I once had a diner conversation with an experienced project manager who told me that he sometimes looked forward to bland meetings because it allowed him to think through professional problems, make sketches of garden projects and plan his week just using a piece of paper. The boring atmosphere managed to get him in a zen status that relaxed his mind and it opened up. The boring meeting as a fertilizer for efficiency.

In some circles it is now getting customary for professionals to lay BlackBerries or iPhones on a conference table before a meeting — like gunfighters placing their Colt revolvers on the card tables in a saloon. It’s a not-so-subtle way of signaling ‘I’m connected. I’m busy. I’m important. And if this meeting doesn’t hold my interest, I’ve got 10 other things I can do instead.’ Now, that’s a statement.

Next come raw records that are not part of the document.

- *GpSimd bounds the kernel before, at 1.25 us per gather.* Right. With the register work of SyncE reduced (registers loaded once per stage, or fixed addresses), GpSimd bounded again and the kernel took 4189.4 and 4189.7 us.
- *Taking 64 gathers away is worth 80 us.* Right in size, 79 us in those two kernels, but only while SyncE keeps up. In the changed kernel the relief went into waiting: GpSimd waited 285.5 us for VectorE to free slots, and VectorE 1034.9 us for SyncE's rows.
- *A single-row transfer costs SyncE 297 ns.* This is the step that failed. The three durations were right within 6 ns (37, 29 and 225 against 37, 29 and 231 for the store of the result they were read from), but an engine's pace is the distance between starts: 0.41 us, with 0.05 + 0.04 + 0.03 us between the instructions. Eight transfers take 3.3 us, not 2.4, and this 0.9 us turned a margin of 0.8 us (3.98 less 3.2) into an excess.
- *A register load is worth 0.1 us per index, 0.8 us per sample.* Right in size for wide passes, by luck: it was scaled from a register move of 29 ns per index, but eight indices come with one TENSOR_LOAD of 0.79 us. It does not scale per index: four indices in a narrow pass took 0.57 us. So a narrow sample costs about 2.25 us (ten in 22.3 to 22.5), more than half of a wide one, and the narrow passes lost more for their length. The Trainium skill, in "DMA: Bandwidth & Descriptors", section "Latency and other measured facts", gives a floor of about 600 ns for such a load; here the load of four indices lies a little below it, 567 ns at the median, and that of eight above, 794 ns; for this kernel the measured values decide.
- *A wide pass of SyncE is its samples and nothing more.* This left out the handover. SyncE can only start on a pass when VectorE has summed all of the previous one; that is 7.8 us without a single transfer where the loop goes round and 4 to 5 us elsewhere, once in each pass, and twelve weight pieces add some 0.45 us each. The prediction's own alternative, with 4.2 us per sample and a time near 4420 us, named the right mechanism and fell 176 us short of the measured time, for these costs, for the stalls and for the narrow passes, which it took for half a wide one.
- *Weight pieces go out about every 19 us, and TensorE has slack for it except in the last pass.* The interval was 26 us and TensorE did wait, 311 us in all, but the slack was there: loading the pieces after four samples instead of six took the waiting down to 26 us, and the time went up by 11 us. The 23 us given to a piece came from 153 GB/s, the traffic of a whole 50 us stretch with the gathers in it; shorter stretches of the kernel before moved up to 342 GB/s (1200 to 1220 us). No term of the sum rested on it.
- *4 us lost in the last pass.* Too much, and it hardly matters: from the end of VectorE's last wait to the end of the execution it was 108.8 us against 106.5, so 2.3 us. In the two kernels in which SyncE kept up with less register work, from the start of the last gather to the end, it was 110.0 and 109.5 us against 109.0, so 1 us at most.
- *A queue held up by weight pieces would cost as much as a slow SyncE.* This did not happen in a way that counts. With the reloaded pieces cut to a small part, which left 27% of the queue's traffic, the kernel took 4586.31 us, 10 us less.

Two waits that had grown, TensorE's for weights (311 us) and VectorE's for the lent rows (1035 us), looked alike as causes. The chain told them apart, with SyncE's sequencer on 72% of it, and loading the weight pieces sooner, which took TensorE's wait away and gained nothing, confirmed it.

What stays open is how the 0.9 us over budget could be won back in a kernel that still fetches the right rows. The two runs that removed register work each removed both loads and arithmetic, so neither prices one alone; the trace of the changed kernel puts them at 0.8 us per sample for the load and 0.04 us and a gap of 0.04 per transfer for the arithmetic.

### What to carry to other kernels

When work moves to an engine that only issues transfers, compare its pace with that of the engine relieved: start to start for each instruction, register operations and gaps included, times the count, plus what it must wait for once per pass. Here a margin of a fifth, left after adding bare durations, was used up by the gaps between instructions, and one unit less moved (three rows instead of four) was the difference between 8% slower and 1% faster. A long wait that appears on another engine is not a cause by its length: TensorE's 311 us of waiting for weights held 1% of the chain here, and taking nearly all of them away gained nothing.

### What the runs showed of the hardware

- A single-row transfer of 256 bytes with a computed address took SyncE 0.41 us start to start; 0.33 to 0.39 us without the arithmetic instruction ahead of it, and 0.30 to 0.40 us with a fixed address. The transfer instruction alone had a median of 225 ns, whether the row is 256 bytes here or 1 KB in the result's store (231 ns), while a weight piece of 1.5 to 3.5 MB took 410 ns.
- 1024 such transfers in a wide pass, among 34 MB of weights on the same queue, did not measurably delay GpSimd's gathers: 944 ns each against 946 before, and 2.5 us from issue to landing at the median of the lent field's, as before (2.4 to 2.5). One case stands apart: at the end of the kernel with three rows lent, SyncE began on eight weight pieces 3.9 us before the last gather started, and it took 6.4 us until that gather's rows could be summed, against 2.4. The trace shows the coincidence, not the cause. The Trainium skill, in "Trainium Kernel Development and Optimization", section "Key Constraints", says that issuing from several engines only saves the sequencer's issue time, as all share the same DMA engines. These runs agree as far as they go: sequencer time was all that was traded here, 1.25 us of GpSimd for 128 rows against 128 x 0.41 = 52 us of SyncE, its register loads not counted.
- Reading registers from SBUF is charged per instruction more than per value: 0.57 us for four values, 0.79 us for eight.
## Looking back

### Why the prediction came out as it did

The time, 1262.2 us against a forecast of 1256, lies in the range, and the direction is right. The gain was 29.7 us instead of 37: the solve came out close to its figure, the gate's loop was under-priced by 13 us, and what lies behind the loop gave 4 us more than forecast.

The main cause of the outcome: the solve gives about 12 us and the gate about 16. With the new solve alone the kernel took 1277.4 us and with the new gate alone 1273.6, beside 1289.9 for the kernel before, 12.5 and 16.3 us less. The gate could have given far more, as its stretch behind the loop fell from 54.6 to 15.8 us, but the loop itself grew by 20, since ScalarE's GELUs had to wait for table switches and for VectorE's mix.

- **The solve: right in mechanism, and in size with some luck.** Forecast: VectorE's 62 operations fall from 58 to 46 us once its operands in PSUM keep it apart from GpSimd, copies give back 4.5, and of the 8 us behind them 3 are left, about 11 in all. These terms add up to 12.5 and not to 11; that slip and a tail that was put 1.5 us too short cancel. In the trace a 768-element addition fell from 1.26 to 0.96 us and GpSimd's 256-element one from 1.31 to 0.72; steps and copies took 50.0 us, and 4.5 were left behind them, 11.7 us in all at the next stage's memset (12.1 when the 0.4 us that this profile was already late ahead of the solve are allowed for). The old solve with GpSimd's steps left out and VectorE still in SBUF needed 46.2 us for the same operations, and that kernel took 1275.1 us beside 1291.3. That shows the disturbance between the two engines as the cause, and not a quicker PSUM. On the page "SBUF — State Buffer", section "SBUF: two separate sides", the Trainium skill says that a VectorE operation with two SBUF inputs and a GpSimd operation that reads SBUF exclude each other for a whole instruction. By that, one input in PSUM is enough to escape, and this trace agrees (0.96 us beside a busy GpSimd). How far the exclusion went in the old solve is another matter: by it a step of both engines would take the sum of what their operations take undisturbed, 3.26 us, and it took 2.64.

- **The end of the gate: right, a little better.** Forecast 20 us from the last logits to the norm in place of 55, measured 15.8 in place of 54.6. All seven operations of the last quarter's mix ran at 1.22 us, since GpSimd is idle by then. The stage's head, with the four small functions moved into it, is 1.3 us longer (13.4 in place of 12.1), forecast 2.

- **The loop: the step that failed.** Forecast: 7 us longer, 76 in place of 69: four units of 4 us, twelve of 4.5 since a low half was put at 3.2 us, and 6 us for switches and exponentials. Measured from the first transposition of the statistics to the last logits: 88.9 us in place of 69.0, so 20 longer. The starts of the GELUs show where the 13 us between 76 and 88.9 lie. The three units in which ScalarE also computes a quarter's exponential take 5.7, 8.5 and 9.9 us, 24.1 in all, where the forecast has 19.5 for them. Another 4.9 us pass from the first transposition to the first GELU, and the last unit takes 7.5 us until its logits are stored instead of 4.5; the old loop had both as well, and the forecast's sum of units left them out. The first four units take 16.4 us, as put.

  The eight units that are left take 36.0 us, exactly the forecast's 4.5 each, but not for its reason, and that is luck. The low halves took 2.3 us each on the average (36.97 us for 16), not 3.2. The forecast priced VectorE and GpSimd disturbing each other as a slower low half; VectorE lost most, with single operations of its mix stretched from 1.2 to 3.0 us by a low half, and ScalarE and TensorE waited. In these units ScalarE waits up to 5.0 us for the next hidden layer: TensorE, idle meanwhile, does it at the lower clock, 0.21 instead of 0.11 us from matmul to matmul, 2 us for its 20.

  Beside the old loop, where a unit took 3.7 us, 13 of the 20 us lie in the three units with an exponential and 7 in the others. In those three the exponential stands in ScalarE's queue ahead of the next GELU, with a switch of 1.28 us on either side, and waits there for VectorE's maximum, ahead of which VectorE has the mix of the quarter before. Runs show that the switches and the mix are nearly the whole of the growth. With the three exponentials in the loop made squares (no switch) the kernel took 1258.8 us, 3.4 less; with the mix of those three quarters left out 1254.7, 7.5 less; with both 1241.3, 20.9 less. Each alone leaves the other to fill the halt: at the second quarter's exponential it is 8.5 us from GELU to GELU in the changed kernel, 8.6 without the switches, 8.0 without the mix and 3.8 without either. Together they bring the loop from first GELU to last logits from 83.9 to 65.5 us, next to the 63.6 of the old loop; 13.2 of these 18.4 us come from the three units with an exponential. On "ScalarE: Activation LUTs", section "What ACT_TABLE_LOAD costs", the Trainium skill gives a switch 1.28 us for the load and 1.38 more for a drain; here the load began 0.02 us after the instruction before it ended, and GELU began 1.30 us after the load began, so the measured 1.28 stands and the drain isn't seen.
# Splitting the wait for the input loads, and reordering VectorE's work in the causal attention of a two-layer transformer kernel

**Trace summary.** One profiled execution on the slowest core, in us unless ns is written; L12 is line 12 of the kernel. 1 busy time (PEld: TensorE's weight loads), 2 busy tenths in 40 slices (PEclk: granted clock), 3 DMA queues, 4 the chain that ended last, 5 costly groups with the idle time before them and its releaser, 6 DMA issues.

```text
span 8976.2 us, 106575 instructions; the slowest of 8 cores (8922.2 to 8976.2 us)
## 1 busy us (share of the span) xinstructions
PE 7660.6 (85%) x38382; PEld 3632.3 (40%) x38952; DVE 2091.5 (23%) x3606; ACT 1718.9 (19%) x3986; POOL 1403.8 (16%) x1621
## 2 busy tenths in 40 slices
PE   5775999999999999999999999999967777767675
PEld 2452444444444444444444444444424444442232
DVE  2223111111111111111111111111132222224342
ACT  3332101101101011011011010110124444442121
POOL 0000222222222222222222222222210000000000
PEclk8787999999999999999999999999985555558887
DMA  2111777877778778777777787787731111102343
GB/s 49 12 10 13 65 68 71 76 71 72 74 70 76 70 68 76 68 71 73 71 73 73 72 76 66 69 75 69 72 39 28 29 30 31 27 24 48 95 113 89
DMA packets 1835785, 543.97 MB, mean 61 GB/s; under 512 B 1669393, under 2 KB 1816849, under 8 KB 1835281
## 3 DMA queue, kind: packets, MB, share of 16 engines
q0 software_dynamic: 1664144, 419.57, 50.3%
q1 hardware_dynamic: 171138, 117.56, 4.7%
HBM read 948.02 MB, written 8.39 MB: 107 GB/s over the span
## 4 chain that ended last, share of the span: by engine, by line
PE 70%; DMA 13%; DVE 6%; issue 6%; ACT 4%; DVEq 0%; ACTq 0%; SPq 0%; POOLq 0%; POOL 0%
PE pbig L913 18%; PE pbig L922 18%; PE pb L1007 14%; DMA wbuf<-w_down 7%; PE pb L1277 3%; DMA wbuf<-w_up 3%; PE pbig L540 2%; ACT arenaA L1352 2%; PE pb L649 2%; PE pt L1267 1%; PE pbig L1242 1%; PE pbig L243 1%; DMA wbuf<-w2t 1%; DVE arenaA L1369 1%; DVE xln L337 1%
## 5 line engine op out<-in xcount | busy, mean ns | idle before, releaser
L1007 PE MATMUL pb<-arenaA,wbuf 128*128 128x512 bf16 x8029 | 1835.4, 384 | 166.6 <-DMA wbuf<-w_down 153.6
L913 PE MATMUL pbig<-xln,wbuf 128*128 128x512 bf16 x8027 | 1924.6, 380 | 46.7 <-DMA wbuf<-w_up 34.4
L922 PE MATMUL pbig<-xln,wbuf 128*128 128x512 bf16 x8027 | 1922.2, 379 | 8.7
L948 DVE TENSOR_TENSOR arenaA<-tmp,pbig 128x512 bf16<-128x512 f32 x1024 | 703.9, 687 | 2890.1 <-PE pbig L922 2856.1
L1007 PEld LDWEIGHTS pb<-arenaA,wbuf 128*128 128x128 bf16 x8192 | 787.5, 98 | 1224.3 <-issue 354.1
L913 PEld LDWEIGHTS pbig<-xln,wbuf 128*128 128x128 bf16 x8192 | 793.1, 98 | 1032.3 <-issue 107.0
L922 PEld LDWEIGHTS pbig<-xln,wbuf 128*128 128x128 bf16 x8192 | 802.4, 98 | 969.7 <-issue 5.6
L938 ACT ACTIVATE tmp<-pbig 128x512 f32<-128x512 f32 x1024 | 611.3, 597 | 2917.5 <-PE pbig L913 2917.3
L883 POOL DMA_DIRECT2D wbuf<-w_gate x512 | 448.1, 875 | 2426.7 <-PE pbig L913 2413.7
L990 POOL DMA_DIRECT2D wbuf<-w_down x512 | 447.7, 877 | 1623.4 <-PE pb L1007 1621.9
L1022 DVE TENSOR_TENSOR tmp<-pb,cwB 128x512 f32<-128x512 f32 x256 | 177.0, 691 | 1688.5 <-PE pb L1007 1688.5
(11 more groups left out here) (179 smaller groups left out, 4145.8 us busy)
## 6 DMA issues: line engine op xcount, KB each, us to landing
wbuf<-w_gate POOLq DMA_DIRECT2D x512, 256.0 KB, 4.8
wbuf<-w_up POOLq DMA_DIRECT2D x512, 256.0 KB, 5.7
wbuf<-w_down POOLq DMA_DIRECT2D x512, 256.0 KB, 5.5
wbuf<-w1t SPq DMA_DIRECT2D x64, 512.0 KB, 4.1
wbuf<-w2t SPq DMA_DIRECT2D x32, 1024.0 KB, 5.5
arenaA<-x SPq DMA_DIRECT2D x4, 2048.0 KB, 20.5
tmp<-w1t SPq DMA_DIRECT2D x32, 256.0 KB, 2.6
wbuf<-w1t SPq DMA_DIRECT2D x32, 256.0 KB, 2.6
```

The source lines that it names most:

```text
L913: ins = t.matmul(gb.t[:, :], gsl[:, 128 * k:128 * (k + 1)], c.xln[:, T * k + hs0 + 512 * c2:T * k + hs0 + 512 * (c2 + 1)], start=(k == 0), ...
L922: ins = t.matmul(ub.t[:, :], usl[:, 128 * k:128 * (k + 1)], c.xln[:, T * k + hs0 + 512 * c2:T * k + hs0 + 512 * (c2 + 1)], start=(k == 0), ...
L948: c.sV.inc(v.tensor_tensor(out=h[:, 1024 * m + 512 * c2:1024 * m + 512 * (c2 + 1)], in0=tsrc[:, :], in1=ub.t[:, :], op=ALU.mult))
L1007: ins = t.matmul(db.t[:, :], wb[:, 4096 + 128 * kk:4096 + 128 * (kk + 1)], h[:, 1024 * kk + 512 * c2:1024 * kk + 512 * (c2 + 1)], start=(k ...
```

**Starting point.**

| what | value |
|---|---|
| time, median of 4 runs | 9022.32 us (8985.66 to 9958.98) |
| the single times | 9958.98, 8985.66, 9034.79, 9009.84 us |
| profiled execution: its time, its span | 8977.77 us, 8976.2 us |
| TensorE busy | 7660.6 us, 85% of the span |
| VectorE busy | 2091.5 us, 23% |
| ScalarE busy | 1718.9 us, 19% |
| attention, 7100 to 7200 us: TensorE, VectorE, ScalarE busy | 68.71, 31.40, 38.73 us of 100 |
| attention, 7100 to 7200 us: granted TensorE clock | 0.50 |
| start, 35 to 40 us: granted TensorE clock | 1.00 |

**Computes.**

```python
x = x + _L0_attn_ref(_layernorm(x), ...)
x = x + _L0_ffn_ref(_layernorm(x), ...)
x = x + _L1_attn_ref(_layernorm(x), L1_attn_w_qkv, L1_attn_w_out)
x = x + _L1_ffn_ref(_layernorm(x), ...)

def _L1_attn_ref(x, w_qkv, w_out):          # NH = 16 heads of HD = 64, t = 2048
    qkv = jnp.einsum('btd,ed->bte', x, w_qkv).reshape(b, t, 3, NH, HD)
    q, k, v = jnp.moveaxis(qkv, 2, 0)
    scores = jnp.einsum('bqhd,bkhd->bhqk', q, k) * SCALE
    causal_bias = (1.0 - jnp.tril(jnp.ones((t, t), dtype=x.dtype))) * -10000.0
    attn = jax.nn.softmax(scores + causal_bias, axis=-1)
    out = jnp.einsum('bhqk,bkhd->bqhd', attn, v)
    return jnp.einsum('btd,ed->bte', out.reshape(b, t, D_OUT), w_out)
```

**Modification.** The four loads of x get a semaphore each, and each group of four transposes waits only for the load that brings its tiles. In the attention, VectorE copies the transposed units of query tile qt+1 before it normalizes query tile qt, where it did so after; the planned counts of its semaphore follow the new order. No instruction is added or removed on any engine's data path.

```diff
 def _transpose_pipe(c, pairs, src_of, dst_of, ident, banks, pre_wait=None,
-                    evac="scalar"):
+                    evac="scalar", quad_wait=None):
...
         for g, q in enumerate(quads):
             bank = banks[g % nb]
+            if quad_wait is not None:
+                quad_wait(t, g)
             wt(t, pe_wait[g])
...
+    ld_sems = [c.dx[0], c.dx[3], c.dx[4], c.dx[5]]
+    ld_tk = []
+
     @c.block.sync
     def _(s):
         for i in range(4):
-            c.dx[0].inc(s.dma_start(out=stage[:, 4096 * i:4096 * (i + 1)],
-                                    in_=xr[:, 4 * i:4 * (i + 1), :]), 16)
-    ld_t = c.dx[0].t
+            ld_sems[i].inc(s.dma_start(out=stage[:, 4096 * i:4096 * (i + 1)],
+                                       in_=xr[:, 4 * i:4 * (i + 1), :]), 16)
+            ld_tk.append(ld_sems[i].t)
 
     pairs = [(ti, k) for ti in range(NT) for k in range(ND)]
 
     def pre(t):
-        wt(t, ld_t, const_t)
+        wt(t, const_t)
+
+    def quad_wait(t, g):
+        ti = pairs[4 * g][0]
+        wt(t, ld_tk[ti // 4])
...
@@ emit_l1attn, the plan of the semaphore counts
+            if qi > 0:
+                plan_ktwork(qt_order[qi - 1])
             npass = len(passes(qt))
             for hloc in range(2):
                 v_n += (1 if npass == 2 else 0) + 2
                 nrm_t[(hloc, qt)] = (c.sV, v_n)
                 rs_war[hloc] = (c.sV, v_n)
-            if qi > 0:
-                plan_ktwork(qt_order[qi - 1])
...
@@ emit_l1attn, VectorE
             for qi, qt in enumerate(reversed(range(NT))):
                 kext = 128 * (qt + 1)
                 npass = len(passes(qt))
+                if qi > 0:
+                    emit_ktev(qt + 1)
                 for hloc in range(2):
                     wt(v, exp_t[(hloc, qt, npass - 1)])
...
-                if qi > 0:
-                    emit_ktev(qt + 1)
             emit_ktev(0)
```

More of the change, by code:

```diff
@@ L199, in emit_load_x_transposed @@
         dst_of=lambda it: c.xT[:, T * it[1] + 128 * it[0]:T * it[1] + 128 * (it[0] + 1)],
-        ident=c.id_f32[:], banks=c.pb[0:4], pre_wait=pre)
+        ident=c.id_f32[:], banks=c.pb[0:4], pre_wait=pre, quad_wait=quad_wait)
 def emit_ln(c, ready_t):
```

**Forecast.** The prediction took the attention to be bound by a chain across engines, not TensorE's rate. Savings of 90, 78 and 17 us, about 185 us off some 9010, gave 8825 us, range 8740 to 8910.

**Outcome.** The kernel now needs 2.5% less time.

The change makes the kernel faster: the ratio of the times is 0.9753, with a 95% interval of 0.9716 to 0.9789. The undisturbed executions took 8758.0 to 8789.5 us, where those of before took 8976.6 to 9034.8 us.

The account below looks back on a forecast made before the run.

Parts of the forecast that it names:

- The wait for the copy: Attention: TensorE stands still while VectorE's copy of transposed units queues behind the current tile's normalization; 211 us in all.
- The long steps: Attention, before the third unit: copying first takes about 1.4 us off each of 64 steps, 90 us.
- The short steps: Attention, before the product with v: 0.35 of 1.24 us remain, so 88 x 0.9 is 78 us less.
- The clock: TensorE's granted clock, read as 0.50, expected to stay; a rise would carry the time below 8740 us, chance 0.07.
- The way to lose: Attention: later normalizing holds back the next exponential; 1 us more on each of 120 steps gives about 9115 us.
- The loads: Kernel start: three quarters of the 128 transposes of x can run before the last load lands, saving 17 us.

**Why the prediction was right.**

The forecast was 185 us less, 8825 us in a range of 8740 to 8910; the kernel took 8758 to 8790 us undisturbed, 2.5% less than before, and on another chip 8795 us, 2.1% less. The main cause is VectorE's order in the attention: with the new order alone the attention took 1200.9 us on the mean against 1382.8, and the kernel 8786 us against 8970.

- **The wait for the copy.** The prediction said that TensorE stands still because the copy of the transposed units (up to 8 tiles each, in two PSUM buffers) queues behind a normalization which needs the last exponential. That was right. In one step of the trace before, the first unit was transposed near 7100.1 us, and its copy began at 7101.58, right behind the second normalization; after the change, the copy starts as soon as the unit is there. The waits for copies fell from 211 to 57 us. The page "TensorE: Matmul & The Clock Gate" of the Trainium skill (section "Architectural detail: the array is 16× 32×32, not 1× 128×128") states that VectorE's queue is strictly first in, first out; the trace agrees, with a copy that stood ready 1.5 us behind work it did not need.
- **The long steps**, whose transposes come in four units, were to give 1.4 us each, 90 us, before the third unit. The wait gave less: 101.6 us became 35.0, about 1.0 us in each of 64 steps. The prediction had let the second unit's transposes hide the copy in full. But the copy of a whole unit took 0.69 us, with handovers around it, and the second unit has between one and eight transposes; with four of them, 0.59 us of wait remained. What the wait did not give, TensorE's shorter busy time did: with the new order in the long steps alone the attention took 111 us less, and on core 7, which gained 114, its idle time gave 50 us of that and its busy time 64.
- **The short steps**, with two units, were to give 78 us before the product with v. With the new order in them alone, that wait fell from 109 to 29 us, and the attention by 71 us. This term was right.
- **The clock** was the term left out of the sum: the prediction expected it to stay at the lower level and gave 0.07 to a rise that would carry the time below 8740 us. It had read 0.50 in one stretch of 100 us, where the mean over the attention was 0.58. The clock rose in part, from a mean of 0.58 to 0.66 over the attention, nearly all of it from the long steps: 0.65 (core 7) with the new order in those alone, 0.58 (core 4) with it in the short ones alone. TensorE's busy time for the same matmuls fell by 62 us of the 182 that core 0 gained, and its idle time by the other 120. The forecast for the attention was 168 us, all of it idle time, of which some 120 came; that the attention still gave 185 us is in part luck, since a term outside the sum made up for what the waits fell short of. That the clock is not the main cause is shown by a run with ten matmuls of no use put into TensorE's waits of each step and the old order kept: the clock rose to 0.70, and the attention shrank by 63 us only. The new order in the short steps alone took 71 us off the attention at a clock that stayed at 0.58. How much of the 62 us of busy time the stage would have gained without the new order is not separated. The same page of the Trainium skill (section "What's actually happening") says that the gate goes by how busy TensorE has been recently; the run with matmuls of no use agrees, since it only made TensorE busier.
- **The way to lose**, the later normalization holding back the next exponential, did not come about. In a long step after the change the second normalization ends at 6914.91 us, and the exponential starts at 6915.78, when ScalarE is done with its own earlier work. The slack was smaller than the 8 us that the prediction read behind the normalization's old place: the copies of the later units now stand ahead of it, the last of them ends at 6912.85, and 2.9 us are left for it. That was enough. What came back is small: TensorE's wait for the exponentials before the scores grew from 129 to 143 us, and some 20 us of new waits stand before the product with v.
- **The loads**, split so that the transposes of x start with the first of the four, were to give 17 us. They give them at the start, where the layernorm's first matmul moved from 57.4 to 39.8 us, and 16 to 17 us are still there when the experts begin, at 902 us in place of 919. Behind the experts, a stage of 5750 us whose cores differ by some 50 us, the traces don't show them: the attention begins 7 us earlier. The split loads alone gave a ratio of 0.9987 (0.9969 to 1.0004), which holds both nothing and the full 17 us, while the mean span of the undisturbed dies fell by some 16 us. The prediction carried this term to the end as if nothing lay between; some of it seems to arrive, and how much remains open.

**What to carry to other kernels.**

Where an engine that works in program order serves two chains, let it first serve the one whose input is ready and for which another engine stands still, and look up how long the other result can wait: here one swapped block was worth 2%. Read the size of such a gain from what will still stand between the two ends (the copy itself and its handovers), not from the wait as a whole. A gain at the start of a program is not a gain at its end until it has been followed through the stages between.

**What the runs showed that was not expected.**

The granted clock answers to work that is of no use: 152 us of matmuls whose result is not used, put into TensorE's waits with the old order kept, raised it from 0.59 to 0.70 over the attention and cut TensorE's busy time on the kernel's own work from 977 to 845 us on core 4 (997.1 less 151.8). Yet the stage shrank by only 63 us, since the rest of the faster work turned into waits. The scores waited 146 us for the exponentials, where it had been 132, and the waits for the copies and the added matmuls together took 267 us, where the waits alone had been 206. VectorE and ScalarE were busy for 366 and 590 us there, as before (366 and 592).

So again, is a company policy the proper thing to do? If you consider it a social rule, I guess some formal pomp and circumstance is relevant. However, very few companies have policies on smartphone use in meetings, which leaves it up to employees to feel their way across uncertain terrain. Well let’s map the terrain for them.

  1. I agree that the rule should be that meetings should be topless. Yes, I thought otherwise this morning, but I am shifting. That’s also called progress.
  2. I think that different rules apply for in-house in-department meetings (where checking BlackBerries seems an expression of informal collegiality) and those with clients and co-workers from other departments, where the habit is likely to offend.
  3. I also guess there is safety in numbers. The acceptability of checking devices is proportional to the number of people attending the meeting. The more people there are, the less noticeable your typing will be.
  4. More and more I believe in making attendance at meetings binary. Either you are in, or you are out. If the meeting is too boring to keep your attention, then it’s a good sign to both of us that you do not need to be in the room – so get up and leave. Most meetings should be optional anyway: you don’t have to come, but don’t cry if we decide something you wanted to have input on.
  5. No rules without reasons. I think it is wrong to just ban laptops and handhelds with no explanation. Make sure to point out how important it is that the group focus on the task at hand. It’s very hard to argue with that.